Más que nada estaba comiendo por parecer un poco más normal a sus ojos, no porque necesitase alimentarme.
"¿No te gusta la pizza?" me dijo.
"La italiana sí, esto es pseudo-pizza, pero gracias de todos modos." Contesté yo.
"Anda, que nos ha salido rarita la 'agente'." Dijo Embry bromeando.
"Y eso que no he empezado a hablar aún del valor de los vegetales." Dije yo sonriendo. "Y del comer con moderación." Añadí para los chicos.
"Estos jóvenes no comen, engullen." Afirmó Billie.
"Pues como nosotros a su edad." Dijo Charlie. "Por cierto, Bella. ¿A ti también te da por comer chocolate una vez al mes?"
"Algo así." Dije riéndome a mi manera mientras le daban mil y una excusas a Charlie para intentar cubrirme las espaldas. "Soy choco-adicta y mi adicción a los helados es mítica entre los míos. Pero ni yo devoro así, ni siquiera el chocolate."
"Alguien debería enseñarles a comer con más recato o no pescarán a una dama." Dijo Billie.
"Eso no es cierto, mira a Sam y Em." Dijo Quil.

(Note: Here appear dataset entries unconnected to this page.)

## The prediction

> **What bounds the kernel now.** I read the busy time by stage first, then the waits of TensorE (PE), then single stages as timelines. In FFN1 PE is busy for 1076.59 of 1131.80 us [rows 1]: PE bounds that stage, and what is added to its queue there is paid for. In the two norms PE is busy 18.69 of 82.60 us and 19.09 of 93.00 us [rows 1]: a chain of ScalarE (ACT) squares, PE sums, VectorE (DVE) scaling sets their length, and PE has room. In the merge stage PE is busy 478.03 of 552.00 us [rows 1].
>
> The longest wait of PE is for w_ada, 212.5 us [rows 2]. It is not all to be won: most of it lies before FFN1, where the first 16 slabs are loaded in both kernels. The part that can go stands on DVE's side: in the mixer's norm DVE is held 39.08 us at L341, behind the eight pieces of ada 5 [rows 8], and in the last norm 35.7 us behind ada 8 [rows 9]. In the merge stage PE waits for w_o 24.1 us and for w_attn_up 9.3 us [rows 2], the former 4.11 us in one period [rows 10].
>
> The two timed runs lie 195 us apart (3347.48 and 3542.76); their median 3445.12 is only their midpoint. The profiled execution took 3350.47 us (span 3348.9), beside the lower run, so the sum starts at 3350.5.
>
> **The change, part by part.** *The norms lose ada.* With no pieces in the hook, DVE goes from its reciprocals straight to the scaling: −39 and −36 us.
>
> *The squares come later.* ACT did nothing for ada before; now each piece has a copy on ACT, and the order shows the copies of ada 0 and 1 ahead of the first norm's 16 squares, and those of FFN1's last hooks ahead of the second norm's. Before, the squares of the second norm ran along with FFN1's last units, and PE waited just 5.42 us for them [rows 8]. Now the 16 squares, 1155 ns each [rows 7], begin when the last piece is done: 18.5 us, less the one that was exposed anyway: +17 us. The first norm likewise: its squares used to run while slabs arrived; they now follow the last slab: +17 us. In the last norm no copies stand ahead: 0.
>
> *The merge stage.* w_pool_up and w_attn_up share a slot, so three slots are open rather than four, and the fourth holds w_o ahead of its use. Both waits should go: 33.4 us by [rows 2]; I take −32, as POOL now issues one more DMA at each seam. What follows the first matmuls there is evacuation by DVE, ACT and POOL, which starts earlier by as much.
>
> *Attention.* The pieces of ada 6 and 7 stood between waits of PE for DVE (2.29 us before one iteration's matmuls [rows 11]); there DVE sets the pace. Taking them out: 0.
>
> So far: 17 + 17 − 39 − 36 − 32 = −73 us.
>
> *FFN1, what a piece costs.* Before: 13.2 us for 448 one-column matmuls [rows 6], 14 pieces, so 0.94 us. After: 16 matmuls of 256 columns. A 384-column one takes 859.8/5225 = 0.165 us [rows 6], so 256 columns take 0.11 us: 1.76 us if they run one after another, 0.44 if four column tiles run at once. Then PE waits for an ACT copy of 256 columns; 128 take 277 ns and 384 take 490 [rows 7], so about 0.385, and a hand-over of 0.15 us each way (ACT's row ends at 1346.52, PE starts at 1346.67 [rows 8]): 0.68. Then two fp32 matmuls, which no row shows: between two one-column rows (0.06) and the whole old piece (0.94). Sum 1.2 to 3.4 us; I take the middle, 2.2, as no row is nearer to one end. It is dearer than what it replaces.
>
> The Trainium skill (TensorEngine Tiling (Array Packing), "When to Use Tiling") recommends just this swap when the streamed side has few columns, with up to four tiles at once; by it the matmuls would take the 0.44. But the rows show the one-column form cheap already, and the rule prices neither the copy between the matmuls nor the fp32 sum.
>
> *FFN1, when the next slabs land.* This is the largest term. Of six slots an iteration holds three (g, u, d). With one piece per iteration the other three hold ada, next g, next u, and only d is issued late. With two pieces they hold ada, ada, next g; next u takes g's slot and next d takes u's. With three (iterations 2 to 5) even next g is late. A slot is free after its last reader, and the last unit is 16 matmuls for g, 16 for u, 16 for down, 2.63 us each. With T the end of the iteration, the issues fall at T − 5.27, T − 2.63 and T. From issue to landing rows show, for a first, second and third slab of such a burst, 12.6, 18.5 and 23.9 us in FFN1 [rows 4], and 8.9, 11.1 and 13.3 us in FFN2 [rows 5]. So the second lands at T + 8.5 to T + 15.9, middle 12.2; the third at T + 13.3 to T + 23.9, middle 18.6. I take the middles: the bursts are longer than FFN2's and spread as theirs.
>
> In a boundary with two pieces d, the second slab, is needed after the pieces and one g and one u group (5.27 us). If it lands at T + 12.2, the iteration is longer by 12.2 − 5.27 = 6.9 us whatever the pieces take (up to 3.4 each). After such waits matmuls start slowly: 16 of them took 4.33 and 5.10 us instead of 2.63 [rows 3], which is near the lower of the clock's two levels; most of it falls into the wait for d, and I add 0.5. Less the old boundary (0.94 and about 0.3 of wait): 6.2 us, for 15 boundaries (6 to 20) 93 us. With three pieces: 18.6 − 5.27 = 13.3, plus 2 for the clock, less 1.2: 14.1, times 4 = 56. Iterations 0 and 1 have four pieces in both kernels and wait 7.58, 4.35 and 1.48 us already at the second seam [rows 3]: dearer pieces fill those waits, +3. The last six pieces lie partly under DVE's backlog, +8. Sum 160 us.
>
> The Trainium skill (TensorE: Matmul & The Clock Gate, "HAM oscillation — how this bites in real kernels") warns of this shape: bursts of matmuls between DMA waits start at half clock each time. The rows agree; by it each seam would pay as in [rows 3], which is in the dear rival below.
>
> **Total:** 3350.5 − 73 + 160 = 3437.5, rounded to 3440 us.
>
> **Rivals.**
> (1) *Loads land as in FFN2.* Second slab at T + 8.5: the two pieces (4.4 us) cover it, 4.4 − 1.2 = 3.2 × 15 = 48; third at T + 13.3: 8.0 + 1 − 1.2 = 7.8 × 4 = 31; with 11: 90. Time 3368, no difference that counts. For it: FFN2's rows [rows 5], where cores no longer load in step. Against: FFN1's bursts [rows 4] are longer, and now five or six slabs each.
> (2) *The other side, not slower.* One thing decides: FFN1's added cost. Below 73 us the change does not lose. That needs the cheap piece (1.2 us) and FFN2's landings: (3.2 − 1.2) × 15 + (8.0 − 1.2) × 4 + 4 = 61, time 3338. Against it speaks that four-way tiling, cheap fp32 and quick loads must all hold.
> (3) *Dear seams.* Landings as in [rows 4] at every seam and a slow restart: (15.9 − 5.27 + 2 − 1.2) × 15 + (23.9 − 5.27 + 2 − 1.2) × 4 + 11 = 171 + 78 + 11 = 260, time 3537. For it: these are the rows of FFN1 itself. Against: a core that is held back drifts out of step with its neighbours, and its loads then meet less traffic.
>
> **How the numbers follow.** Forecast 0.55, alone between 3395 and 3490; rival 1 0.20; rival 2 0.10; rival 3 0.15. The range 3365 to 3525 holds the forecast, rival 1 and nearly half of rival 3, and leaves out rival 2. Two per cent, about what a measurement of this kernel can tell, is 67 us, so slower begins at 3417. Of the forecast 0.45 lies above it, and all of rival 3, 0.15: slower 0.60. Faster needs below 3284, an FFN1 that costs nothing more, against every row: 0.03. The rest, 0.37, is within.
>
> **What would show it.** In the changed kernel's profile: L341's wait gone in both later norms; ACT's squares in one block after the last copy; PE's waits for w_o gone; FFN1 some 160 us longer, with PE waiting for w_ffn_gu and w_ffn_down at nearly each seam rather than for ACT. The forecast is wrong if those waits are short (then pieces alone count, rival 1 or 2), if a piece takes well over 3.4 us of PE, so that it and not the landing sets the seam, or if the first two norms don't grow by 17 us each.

"Sam come cien veces con más modales que vosotros." Les dije yo. "Y quien os intente enseñar tiene que tener más moral que el Alcoyano."
"Cuidado, que habla la experta." Dijo Embry. "Que es tan valiente que persigue a gansters."
"A criminales y gente más peligrosa que eso." Dije yo. "Y no, no digo que sea imposible, solo difícil y muy costoso."
"Pues si crees que es posible ocupate tú." Me dijo Sam.
"No." Dije yo levantándome y yendo a por la tetera de infusión.
"¿Por qué no?" Dijo Billie siguiendome. "Si total parece que ya te tienen cierto cariño."
"Billie, Sam me gruñe cada vez que pasa algo porque piensa que os voy a saltar a cualquiera al cuello, Paul odia a los de mi especie… y los hermanos Clearwater simplemente no tenemos apenas relación."
"¿Y los tres mosqueteros y Jared?" Me dijo.
"Vale, los tres mosqueteros tienen cierta camaradería conmigo, pero son un caso realmente desesperante y Jared no creo que tenga interés en que alguien como yo lo haga. Además, no tengo moral como para eso."
"No creo." Dijo él. "Venga, va, ¿qué te cuesta? Si tú no puedes no creo que nadie más pueda."
"Yo sola no puedo." Afirmé yo volviendo al salón con él y la tetera en la mano. "Voy a necesitar apoyo."
"Si quieres puedo echar una mano." Me ofreció Emily.